Actor Chuck Norris is hardly subtle. "We can change the course of our country. And God knows we need it," Norris says.

Crampton says if Bible courses do serve a higher calling, so be it.

"We've lost some sort of compass in America, both in education and society at large and maybe there's a sense that returning to this, as one elective course, may help some to find that kind of compass and a pole star in their own lives, one by one," Crampton says.

But when a school district in Odessa, Texas started considering his Bible curriculum, the seas parted with conservatives on one side, liberals on the other.

"There's barely a page in the curriculum that didn't clearly indicate a particular religious perspective," says Kathy Miller, who is with the Texas Freedom Network, a religious watchdog group.

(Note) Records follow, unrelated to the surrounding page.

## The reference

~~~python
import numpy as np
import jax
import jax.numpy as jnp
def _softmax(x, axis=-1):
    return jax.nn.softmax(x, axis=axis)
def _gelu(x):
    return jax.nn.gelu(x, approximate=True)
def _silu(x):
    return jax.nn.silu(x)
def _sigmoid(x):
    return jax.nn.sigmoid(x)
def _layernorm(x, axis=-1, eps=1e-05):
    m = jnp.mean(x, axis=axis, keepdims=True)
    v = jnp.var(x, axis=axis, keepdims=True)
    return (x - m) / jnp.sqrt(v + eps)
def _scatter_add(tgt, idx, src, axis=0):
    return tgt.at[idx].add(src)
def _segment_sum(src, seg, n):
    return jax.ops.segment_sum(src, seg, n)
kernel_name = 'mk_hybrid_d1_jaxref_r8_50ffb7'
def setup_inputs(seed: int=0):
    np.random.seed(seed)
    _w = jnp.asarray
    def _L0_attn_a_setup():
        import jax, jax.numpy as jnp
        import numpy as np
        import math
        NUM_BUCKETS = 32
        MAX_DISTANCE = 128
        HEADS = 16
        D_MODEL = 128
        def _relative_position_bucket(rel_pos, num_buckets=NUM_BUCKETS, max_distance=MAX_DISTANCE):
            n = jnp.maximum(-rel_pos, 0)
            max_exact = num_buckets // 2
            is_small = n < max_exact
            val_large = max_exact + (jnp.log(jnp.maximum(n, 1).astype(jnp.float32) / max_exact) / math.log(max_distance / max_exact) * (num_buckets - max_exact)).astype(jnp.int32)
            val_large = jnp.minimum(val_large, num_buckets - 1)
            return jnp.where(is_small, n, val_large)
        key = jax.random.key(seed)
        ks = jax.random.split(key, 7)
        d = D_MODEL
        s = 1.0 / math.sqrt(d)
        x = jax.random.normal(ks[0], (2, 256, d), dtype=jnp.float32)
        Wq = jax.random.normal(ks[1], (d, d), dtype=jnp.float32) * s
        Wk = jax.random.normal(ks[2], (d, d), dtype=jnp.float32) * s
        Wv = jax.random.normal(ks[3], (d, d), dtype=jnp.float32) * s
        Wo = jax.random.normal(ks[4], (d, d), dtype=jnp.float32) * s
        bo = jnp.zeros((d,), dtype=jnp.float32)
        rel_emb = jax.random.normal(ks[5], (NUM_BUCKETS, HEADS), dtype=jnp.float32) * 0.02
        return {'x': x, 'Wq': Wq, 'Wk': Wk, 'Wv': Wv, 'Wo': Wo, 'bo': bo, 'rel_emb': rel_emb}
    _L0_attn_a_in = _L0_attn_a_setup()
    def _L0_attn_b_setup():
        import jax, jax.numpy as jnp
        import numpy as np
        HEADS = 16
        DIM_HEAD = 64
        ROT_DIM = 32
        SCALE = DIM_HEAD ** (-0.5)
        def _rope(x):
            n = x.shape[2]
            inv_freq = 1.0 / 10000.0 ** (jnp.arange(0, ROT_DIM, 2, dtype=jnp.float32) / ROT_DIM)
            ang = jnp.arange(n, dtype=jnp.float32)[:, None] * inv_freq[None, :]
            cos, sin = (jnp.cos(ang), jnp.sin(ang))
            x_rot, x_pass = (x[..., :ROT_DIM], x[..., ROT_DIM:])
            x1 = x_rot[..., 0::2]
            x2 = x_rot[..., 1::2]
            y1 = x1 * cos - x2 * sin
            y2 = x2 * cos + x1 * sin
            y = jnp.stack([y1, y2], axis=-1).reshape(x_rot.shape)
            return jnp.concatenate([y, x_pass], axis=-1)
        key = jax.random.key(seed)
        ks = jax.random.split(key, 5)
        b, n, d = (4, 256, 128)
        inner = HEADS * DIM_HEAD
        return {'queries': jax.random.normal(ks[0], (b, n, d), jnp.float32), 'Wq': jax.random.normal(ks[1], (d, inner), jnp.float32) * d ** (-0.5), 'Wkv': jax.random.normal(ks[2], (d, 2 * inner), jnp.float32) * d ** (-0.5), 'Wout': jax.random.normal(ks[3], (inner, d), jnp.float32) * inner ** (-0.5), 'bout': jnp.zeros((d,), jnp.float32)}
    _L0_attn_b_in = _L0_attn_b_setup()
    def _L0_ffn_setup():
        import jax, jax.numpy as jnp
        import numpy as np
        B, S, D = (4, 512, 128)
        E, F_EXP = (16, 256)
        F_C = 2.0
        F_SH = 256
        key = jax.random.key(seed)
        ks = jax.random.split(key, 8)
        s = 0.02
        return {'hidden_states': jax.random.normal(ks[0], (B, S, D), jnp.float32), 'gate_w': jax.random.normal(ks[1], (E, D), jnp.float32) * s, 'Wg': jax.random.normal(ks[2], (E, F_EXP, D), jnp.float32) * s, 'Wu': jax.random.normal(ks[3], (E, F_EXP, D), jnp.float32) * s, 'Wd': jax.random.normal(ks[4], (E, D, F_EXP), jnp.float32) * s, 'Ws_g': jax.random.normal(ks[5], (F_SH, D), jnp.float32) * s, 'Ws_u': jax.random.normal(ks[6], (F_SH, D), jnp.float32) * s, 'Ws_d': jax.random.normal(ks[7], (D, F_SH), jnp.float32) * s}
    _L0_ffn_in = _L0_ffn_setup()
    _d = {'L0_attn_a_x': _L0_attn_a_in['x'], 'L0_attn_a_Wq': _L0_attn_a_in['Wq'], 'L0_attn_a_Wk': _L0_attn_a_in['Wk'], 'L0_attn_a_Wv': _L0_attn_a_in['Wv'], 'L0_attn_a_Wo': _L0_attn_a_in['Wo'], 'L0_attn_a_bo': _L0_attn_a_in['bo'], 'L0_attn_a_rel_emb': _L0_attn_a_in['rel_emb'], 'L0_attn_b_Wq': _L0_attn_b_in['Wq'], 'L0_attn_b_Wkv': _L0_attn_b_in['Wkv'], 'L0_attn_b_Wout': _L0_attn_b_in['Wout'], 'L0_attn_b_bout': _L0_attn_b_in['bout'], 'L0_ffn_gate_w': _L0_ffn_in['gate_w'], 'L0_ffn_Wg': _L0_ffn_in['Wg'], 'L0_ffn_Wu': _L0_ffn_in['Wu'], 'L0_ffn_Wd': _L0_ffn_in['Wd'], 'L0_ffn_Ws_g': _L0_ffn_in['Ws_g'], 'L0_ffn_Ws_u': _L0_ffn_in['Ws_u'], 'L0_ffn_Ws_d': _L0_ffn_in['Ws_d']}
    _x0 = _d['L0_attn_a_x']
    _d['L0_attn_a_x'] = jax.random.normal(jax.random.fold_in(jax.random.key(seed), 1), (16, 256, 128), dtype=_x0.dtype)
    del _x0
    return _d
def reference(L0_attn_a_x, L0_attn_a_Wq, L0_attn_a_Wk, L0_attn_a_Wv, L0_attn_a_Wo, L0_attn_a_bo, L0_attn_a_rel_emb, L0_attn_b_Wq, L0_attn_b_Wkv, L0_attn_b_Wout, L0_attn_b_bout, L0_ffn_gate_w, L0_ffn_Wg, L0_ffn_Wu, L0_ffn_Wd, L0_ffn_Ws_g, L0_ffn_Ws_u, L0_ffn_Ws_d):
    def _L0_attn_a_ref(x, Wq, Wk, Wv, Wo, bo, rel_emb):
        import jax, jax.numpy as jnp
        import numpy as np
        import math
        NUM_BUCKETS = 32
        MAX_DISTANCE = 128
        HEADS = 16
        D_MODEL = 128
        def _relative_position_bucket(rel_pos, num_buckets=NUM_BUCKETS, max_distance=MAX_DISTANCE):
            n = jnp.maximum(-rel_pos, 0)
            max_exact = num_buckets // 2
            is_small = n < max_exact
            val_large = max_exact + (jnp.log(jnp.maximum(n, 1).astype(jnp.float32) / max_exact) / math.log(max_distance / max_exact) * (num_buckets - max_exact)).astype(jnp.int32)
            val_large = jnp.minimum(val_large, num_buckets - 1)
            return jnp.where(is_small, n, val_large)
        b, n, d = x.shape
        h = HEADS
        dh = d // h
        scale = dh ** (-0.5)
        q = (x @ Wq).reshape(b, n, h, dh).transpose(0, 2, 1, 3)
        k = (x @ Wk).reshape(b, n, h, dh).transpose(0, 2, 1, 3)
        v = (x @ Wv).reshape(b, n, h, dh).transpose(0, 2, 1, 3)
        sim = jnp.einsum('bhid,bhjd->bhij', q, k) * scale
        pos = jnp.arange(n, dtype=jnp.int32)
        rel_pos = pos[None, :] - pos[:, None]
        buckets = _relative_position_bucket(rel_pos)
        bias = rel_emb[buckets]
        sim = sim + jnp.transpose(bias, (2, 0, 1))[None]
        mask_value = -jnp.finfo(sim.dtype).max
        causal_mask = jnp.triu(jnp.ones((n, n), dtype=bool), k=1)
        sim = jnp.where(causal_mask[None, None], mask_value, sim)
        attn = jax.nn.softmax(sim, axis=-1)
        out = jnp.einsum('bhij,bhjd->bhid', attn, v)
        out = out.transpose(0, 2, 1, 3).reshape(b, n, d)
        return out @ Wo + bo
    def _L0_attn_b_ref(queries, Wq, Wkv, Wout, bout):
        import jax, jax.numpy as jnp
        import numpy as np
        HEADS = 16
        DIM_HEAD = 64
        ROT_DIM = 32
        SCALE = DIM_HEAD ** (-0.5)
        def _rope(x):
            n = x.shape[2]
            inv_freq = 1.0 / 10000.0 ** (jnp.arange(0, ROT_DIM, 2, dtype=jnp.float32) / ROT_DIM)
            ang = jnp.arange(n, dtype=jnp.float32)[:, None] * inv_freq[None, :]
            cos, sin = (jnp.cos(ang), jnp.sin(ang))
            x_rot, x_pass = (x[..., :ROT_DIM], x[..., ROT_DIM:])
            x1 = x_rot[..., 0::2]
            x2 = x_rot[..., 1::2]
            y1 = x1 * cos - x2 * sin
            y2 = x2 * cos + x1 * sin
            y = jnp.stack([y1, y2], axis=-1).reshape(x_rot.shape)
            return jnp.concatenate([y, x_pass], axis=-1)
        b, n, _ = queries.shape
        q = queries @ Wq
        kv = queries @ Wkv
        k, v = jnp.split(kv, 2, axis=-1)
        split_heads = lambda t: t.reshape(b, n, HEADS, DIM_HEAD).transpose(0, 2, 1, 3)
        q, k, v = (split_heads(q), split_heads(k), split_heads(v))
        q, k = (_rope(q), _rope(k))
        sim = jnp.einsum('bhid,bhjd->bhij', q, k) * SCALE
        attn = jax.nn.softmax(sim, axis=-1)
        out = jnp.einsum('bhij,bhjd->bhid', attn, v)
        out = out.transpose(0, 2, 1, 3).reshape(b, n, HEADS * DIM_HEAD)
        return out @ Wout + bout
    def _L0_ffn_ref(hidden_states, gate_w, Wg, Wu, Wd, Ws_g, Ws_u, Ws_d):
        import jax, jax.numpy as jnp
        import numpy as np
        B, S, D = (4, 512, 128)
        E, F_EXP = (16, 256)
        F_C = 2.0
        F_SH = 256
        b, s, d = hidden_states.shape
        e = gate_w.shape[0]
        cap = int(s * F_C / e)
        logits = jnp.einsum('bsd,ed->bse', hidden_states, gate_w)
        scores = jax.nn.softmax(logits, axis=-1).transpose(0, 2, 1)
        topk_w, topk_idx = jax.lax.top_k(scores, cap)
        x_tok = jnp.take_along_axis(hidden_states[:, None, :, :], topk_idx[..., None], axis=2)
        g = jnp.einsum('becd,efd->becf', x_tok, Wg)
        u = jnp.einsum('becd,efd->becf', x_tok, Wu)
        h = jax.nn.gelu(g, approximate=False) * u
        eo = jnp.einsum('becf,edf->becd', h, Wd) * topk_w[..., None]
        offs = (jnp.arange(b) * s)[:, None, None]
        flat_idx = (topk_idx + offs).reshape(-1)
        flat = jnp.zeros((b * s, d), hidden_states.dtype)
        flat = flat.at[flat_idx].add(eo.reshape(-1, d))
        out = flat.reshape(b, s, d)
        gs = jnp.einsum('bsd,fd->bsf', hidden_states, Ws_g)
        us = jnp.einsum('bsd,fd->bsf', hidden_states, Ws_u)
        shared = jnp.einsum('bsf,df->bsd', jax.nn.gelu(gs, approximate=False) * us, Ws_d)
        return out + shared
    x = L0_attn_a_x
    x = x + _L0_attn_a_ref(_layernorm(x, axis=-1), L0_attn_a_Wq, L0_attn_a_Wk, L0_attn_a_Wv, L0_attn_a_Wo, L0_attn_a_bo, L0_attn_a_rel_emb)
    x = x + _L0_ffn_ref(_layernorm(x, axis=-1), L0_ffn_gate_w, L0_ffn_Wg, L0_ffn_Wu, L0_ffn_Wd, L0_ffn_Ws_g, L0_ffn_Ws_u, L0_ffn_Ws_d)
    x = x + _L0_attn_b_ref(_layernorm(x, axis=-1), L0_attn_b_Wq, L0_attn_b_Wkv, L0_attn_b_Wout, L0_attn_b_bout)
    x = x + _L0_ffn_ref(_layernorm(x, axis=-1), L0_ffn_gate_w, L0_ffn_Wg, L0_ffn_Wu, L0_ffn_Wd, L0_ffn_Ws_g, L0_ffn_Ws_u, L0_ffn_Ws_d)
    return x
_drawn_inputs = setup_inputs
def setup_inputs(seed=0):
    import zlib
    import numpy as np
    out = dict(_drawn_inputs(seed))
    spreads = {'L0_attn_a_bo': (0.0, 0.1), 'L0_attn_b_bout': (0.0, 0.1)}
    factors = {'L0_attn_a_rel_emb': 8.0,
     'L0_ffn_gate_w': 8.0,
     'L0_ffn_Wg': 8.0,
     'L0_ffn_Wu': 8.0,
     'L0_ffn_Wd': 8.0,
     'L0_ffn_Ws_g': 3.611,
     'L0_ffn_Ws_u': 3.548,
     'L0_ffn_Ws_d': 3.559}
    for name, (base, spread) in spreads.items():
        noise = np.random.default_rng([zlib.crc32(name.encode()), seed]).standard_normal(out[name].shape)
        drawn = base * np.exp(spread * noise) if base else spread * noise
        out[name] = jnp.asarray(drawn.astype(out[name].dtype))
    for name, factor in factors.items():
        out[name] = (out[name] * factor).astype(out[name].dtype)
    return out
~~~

It commissioned a study of whether the National Council on Bible Curriculum was indeed a non-secular approach.

Their findings: "The National Council's Bible Curriculum promotes a narrow religious perspective over all others. Their curriculum is not the Bible as literature. It promotes one religious faith over all others," Miller claims.

Not only were there a host of factual errors the report alleges -- errors that have since been corrected -- but it says even the suggested reading list directed students to mostly conservative Christian authors.

Crampton disagrees. "If it did, the courts are always open and we anticipate that anybody that really believed that and had evidence of it would rush into court," Crampton says of the course.

With all the controversy surrounding the teaching of the Bible, why would anyone dare touch it, least of all a venture capitalist with no formal Biblical training?

"We are the first English speaking generation to have lost the biblical narrative. And that's amazing. And that's not right," says Chuck Stetson.

Stetson knows an untapped market when he sees one. With such a demand for the Bible to be taught, but so few textbooks out there, he figured he'd give it a shot.

In Chicago last week, Stetson's new textbook, "The Bible and Its Influence" was hawked to educators.

In his words, it's First Amendment safe, vetted and approved by leaders across the religious spectrum.

And despite some critics who say his book is just a Trojan horse to get the Bible back in the classroom, he thinks he's found a way to please most of the people most of the time.

"There are a few people on the left that aren't happy. There are a few people on the right that aren't happy. But, what we've tried to do is find a really -- a broad space where people can get pretty happy," Stetson says.

Perhaps too broad a space, says Ehrman, his competitor.

"The tendency would be, I think, to water things down to such an extent that you're not doing all that you might could do within the confines of the First Amendment," Ehrman says.

As if all that wasn't enough, professor Ehrman reminds us there is at least one more thing to consider in teaching the Bible.

In his book, "Misquoting Jesus," he points out the Bible has been copied, and translated and interpreted for thousands of years in literally thousands of different ways.

"I look at the Bible as a very human book written by human authors, many of whom were religious geniuses, who had brilliant things to say, but nevertheless were completely human and error prone," Ehrman says.

Not everyone may agree with that, but if you're going to look at the Bible as a piece of literature then fallibility is part of it, too.

Ehrman concludes, "We're not dealing with a text that just kind of descended from heaven one day in April. We're dealing with a text that has a very long history and a lot of complications and there are places where we simply don't know what the text originally said."